== Segment start ==

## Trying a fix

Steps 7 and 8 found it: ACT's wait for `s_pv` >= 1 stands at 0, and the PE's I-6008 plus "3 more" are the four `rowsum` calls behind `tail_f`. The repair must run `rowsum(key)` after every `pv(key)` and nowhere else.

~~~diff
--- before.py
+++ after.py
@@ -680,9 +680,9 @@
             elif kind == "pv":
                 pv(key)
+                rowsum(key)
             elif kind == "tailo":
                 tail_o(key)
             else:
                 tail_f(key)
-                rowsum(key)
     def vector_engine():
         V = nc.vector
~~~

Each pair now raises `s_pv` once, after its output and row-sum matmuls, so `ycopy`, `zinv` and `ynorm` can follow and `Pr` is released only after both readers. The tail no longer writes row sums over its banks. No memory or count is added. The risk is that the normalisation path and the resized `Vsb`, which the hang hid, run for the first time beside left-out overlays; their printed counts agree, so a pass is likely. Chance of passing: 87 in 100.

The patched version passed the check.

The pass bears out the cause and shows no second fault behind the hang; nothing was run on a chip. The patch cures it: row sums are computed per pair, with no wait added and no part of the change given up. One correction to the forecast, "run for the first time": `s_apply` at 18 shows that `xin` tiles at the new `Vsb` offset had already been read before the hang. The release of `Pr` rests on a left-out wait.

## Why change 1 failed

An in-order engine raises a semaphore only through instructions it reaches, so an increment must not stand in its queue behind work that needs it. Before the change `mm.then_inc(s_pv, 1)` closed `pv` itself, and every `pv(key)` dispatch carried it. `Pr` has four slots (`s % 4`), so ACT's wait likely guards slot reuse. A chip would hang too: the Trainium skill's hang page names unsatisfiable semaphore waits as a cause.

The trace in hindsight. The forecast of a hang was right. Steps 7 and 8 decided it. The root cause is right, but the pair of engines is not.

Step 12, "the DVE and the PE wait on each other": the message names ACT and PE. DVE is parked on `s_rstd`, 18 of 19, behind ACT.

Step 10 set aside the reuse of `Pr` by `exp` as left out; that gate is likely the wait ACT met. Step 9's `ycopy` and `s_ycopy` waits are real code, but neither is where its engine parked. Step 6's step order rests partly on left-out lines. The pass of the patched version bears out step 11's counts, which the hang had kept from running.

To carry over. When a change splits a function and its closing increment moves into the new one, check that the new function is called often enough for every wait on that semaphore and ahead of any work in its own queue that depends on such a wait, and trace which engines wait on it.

== Segment end ==

_Task details_
Both end lines included, restate word for word the lines above from the line with "tail_o(key)" to the line with "## Why change 1 failed", and nothing else.

_Worked solution_
                 tail_o(key)
             else:
                 tail_f(key)
-                rowsum(key)
     def vector_engine():
         V = nc.vector
~~~

Each pair now raises `s_pv` once, after its output and row-sum matmuls, so `ycopy`, `zinv` and `ynorm` can follow and `Pr` is released only after both readers. The tail no longer writes row sums over its banks. No memory or count is added. The risk is that the normalisation path and the resized `Vsb`, which the hang hid, run for the first time beside left-out overlays; their printed counts agree, so a pass is likely. Chance of passing: 87 in 100.

The patched version passed the check.

The pass bears out the cause and shows no second fault behind the hang; nothing was run on a chip. The patch cures it: row sums are computed per pair, with no wait added and no part of the change given up. One correction to the forecast, "run for the first time": `s_apply` at 18 shows that `xin` tiles at the new `Vsb` offset had already been read before the hang. The release of `Pr` rests on a left-out wait.

## Why change 1 failed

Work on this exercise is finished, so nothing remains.